Throughout the records below, find the lines with the string "TURNS" and give how many there are, nothing else.
BEGIN
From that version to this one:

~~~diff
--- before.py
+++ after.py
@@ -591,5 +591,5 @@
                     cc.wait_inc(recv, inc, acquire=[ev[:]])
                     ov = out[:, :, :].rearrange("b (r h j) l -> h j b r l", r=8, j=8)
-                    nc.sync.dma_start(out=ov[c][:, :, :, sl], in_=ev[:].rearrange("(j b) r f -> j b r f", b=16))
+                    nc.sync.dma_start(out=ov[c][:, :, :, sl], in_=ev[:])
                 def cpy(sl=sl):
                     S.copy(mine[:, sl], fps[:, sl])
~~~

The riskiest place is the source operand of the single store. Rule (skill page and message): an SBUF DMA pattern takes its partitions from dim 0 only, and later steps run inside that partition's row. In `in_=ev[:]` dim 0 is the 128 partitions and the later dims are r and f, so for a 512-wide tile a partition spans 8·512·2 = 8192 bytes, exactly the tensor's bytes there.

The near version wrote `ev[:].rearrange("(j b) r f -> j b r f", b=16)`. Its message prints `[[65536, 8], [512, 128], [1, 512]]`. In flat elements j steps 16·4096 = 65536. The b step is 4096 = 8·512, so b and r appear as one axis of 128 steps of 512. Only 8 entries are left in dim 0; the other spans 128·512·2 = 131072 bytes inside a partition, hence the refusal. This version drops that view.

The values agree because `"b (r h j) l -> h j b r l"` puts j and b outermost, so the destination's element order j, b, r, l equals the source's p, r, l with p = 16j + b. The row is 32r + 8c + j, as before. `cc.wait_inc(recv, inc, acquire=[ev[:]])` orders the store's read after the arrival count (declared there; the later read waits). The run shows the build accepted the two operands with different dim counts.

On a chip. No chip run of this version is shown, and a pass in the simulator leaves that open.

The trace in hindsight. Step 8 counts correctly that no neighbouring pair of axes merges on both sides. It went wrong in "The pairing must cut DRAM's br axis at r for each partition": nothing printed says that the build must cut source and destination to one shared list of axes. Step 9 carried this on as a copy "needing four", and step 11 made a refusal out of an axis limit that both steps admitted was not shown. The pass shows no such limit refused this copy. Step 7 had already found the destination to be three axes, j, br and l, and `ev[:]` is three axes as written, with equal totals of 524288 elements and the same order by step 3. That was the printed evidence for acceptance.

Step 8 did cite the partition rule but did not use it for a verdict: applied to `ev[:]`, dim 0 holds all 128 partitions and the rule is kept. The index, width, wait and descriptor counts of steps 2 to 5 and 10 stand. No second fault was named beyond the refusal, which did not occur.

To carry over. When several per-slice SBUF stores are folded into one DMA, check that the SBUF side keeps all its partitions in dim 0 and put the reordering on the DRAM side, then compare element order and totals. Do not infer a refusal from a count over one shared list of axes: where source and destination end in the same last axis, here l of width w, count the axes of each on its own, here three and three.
END
BEGIN
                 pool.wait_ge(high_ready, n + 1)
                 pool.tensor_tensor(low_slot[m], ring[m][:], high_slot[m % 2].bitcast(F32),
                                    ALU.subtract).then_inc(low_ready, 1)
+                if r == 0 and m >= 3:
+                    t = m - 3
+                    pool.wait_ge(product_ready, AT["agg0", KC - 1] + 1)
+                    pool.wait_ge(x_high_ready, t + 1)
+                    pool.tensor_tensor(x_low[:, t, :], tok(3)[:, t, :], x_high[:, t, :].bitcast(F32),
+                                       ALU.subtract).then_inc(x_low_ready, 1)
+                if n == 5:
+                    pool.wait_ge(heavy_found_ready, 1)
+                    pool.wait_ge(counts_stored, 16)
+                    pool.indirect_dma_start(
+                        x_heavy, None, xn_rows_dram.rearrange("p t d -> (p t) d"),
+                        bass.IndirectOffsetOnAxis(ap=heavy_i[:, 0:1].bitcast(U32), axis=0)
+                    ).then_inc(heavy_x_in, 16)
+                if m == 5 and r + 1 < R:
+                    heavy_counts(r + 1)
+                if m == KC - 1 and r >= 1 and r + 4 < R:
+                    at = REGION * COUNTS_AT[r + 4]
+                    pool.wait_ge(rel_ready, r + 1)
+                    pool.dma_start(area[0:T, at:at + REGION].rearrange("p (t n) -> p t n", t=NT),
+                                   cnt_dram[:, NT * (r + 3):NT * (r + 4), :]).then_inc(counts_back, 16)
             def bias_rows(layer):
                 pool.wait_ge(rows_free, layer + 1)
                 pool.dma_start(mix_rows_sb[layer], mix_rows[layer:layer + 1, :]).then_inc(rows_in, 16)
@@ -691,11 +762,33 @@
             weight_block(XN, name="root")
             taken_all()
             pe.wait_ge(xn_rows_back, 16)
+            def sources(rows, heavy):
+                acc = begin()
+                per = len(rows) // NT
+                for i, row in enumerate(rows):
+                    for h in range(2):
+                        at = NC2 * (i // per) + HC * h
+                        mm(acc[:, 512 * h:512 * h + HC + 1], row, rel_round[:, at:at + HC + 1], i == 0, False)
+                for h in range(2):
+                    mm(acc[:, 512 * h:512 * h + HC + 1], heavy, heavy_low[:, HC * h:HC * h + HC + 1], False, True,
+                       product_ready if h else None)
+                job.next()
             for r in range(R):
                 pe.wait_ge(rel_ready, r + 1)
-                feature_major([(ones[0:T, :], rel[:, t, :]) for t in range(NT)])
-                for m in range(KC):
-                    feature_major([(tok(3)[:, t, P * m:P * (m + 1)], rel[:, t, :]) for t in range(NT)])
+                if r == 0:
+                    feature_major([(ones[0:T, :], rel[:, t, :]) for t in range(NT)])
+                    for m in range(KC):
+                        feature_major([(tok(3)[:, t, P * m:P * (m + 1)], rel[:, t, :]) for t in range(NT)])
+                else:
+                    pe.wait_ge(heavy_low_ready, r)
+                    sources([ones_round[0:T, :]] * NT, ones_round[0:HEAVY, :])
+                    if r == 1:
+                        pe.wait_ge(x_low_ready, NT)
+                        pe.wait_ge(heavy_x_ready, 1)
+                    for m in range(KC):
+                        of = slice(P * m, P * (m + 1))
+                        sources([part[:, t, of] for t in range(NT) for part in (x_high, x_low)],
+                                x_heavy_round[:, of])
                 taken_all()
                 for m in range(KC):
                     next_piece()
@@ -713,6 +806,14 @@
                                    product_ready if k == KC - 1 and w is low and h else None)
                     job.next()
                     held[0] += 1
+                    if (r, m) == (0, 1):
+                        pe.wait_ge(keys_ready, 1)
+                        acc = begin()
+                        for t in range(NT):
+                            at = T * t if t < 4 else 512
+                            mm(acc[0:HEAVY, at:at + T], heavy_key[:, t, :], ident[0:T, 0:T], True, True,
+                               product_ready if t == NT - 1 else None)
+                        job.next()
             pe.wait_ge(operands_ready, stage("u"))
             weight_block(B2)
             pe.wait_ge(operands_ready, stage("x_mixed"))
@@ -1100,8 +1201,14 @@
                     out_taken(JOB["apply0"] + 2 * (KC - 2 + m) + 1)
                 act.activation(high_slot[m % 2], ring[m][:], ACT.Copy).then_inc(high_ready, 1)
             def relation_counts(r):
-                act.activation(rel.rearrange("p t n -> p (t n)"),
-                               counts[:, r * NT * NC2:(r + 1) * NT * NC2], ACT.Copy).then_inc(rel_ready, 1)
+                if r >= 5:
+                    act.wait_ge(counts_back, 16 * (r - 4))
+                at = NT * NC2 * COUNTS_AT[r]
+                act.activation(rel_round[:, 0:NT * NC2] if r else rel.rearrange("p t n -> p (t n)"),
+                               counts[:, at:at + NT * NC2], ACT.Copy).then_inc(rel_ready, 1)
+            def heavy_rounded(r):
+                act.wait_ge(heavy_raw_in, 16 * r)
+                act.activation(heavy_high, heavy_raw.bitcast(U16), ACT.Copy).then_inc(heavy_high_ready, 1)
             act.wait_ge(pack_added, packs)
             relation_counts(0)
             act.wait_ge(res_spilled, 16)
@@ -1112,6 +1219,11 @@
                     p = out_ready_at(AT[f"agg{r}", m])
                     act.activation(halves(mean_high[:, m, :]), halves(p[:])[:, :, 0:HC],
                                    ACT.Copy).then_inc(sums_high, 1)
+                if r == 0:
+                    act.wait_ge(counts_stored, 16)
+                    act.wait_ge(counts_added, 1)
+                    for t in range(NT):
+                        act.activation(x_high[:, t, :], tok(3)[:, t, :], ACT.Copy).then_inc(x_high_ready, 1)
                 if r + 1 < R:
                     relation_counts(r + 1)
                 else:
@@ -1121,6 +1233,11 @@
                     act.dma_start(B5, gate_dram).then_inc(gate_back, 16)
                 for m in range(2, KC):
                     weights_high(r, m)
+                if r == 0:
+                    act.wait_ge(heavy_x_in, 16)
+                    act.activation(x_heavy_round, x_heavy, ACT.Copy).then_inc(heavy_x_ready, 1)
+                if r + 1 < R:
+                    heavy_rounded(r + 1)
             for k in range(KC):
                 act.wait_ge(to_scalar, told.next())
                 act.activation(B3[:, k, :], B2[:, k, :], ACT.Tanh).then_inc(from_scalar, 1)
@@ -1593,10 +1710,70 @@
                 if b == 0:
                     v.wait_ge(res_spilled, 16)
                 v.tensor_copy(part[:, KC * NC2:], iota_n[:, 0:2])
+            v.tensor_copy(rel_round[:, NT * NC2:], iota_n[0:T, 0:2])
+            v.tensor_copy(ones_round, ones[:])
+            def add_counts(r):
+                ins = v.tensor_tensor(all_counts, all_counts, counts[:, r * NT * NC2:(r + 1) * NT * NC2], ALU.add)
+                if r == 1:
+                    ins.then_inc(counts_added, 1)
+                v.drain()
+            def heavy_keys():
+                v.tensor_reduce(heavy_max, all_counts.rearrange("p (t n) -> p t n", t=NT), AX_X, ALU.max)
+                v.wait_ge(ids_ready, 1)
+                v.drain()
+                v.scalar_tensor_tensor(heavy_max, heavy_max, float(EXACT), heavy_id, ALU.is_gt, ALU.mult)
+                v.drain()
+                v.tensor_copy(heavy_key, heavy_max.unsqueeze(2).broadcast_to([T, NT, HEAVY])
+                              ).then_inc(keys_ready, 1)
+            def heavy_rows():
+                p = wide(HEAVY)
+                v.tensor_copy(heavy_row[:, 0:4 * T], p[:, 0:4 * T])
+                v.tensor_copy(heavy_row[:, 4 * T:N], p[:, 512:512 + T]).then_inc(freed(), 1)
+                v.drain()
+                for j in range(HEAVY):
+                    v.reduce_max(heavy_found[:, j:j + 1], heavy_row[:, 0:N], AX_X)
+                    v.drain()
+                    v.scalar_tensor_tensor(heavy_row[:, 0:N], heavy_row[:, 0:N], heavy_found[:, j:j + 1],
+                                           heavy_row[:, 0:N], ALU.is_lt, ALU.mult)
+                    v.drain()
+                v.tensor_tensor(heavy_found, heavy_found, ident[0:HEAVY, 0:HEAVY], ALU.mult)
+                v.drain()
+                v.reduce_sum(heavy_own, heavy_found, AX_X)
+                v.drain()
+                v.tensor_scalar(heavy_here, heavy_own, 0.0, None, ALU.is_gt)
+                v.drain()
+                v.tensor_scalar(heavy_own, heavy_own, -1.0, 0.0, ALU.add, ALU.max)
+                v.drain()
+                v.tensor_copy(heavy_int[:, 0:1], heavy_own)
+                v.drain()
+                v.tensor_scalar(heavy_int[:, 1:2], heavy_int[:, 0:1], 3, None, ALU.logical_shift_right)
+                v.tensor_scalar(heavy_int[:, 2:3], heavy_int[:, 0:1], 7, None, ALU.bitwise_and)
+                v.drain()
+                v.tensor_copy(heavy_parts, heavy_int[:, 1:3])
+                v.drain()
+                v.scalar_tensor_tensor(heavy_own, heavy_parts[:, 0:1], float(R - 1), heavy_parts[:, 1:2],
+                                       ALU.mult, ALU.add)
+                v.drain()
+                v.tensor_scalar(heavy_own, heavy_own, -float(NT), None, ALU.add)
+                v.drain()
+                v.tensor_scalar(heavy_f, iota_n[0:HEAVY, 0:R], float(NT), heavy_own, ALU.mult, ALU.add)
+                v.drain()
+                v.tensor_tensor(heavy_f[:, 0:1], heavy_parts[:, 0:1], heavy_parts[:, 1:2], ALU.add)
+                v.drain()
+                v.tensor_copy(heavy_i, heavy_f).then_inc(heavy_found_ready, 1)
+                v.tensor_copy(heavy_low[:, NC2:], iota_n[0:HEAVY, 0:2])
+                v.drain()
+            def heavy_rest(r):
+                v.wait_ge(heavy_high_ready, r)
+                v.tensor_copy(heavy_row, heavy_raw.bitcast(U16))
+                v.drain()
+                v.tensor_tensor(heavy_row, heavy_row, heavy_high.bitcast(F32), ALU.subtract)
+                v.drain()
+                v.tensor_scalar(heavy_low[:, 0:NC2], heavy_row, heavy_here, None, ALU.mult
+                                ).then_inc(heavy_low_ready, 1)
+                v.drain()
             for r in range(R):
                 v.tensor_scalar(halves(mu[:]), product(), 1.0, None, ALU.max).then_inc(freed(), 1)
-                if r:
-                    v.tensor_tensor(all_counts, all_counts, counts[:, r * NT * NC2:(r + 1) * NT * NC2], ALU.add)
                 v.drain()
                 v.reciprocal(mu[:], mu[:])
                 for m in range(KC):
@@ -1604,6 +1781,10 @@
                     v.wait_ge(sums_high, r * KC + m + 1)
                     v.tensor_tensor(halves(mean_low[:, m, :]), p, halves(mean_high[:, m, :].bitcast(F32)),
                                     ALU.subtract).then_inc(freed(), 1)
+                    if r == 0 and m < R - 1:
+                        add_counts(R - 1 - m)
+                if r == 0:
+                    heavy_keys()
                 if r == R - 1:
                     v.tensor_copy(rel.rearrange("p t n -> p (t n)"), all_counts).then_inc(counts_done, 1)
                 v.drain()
END
BEGIN
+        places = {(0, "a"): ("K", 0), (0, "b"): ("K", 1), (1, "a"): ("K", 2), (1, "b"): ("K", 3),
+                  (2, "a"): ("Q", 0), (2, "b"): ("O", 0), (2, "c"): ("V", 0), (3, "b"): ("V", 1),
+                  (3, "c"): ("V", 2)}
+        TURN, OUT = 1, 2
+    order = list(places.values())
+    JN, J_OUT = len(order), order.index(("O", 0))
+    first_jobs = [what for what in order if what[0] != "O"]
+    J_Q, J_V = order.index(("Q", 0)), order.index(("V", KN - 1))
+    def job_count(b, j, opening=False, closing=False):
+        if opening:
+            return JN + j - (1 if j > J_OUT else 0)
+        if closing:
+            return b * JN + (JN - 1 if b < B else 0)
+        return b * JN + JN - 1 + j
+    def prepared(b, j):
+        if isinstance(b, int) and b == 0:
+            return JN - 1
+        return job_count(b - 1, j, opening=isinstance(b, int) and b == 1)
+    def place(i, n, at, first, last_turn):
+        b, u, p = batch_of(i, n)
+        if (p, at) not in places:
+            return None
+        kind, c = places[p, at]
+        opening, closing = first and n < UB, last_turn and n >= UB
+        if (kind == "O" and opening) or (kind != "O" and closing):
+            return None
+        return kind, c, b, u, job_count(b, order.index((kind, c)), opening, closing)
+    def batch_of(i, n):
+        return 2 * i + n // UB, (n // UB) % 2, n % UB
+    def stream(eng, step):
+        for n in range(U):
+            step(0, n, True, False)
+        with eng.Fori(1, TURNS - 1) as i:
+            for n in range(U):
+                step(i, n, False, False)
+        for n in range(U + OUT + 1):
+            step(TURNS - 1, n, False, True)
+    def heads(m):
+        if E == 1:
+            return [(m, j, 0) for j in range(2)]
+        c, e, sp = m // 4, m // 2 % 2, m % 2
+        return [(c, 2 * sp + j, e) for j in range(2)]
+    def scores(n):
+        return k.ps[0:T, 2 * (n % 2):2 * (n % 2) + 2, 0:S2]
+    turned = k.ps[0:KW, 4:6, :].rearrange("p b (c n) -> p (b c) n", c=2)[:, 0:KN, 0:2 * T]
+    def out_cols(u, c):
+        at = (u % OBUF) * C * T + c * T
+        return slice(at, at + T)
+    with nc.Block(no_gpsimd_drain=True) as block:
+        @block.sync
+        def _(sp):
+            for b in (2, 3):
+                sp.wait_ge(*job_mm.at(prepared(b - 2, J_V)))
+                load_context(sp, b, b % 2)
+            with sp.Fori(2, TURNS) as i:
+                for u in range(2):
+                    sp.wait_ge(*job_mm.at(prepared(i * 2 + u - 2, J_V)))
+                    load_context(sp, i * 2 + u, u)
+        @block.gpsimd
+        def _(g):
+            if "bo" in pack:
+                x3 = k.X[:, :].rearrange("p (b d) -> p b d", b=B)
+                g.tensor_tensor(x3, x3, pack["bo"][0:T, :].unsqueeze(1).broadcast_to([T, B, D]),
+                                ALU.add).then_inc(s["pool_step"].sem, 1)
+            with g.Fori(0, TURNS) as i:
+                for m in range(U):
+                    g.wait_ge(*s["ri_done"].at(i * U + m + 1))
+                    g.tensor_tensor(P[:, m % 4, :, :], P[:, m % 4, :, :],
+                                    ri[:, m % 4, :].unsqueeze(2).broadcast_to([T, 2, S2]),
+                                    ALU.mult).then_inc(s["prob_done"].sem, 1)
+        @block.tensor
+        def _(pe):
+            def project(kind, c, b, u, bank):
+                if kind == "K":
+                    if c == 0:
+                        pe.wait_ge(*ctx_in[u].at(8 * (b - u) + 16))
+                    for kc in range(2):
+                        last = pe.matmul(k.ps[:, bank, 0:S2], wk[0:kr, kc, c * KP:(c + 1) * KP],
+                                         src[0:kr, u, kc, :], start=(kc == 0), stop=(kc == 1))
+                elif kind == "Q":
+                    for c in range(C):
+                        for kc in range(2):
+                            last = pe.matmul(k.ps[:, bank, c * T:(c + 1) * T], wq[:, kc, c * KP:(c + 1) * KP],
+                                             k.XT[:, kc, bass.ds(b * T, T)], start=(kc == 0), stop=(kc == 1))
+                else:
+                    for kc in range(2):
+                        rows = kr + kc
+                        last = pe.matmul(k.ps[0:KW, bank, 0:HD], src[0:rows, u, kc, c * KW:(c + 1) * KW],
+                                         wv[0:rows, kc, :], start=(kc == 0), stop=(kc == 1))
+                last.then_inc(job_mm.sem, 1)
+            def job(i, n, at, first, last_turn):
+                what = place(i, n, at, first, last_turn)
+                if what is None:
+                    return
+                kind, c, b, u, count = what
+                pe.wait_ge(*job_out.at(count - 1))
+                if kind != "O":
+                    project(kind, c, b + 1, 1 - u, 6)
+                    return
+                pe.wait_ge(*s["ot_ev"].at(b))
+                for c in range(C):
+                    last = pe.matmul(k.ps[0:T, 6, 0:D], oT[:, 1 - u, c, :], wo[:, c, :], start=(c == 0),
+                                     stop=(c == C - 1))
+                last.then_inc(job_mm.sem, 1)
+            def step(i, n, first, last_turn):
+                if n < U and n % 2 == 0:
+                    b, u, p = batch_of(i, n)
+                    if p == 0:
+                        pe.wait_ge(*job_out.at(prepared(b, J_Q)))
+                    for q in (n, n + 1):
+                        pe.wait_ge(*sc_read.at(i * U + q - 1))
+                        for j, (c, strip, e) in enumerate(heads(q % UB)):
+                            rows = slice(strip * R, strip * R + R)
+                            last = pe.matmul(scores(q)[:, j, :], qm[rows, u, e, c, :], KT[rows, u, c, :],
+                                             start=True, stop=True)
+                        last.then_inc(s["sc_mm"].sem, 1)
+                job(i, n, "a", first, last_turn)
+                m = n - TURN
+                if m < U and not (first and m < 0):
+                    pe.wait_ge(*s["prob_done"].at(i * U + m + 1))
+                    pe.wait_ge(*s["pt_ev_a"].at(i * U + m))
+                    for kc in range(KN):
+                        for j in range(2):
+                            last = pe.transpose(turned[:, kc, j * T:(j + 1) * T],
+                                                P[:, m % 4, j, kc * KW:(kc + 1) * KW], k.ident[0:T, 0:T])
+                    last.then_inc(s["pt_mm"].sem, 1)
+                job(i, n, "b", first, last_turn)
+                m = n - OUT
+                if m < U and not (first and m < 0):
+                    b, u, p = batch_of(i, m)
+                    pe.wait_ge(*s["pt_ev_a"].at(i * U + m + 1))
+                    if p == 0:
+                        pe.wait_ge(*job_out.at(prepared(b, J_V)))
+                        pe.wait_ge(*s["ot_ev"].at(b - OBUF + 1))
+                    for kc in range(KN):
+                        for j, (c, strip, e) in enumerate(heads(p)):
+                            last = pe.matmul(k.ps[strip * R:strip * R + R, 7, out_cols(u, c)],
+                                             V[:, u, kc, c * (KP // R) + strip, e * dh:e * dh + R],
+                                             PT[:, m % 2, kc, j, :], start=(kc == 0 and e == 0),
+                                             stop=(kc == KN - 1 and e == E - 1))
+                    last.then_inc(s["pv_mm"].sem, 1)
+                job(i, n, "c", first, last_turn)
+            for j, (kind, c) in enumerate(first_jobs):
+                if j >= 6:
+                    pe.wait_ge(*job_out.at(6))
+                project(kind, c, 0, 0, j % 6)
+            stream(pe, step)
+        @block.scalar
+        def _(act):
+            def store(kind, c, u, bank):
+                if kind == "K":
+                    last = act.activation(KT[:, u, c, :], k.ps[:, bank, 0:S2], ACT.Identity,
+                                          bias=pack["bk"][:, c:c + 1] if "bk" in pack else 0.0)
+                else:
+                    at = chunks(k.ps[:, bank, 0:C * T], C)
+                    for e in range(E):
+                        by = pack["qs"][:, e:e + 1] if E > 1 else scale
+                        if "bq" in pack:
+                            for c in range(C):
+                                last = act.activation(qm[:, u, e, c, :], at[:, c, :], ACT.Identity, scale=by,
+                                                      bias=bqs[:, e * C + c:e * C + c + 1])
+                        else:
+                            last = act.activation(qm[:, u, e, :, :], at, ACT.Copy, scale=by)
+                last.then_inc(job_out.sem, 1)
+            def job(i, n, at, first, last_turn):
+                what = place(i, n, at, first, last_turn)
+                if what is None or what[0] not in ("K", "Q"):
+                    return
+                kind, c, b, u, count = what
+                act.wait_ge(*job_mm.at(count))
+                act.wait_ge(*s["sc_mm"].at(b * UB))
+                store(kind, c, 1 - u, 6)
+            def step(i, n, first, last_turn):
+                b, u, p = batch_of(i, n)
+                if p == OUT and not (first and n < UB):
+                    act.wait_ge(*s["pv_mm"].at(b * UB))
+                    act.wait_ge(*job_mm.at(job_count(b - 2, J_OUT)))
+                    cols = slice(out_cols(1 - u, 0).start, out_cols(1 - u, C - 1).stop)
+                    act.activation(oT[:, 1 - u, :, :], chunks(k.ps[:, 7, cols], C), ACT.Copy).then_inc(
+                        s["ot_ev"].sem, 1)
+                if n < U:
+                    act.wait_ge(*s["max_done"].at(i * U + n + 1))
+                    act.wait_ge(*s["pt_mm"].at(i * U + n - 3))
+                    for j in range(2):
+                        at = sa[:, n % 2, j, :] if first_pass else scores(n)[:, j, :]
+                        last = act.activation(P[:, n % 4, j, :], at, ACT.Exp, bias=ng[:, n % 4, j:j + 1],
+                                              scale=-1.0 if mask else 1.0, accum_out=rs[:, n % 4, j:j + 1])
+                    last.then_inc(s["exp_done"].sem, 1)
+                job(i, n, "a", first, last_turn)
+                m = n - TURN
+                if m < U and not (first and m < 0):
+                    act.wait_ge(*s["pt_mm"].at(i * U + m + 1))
END
## Answer
4